Our convention (sometimes called the “Einstein Summation Convention”) will be to simply drop the \sum symbol. The subscript (or “index”) will be assumed to be summed. This is one of the important ideas of “tensor notation” (or “index notation”).


note: i goes from 1 to 2 in 2D and 1 to 3 in 3D


The dot product between two vectors can be written in index notation:

(2)   \begin{equation*} \mathbf{a} \cdot \mathbf{b}=a_1b_1+a_2b_2+a_3b_3=a_ib_i \end{equation*}

We know that the multiplication of a matrix and a vector results in a vector. The components of this vector can be expressed as follows:

(3)   \begin{equation*} \begin{bmatrix} x_1\\ x_2\\ x_3 \end{bmatrix} = \begin{bmatrix} A_{11} & A_{12} & A_{13} \\ A_{21} & A_{22} & A_{23} \\ A_{31} & A_{32} & A_{33} \end{bmatrix} \begin{bmatrix} b_1\\ b_2\\ b_3 \end{bmatrix} \Longrightarrow x_i=A_{ij}b_j  \text{(we'll derive soon)} \end{equation*}

In eq. 3, we are summing over “j” only, because the practice is to only sum over indices that are “repeated” within a given term in an expression.
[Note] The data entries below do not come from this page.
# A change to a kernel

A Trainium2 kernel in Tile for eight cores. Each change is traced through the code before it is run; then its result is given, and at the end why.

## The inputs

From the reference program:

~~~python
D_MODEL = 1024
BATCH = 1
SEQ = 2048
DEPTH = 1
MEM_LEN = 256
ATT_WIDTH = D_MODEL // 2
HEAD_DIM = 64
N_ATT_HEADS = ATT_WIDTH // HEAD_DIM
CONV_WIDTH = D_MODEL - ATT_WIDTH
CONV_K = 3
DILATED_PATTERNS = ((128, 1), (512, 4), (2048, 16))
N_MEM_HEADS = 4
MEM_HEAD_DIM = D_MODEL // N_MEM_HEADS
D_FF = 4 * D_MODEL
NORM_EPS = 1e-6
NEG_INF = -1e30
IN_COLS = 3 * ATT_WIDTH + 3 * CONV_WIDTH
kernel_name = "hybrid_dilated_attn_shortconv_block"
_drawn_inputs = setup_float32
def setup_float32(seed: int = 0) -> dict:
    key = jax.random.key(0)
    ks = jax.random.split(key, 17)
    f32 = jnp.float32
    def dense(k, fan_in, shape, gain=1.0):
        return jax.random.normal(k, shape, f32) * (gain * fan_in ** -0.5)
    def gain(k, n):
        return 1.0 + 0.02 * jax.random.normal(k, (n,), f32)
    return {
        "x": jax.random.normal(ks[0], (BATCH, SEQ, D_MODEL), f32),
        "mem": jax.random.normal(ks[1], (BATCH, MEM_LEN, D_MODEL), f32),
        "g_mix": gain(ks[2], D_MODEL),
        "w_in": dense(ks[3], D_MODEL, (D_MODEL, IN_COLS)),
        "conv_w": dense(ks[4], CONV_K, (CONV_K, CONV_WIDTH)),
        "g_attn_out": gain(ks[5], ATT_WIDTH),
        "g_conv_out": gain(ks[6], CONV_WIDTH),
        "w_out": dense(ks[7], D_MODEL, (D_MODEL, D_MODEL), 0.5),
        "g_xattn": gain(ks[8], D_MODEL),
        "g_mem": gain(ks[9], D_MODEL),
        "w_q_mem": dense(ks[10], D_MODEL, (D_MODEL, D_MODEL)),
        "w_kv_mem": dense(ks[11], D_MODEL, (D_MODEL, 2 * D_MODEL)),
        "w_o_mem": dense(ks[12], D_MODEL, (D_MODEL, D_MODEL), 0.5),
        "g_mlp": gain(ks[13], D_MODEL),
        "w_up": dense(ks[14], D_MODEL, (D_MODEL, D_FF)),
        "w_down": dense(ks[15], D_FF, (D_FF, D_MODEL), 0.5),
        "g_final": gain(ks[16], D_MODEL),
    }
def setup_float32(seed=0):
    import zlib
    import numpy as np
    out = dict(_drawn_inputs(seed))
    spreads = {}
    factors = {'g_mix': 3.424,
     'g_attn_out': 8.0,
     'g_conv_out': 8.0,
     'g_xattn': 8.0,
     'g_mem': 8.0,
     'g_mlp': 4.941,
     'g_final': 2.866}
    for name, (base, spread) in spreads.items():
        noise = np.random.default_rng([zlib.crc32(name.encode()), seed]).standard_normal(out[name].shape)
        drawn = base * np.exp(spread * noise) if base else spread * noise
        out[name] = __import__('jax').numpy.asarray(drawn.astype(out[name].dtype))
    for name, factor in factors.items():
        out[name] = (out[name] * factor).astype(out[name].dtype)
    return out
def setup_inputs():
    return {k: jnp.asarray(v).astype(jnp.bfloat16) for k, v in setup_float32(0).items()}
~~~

Another way to think about it, which will always work in this text unless otherwise stated, is to consider that “repeated indices” appear on only one side of the equation, which indicates that they should be summed. The “free index,” which in eq. 3 is “i,” appears on both the left-hand side and the right-hand side of the equation (it also only appears one time in any given term) and therefore we know not to sum over “i.”

Alternatively, consider:
A_{ij}b_j=\sum_{i,j=1}^3

A_{ij}b_j=A_{11}b_1+A_{12}b_2+A_{13}b_3+A_{21}b_1+A_{22}b_2+A_{23}b_3+
+A_{31}b_1+A_{32}b_2+A_{33}b_3=scalar


note: In eq. 3, “i” is a free index while “j” is a repeated/dummy index. Repeated indices summed while free indices are not.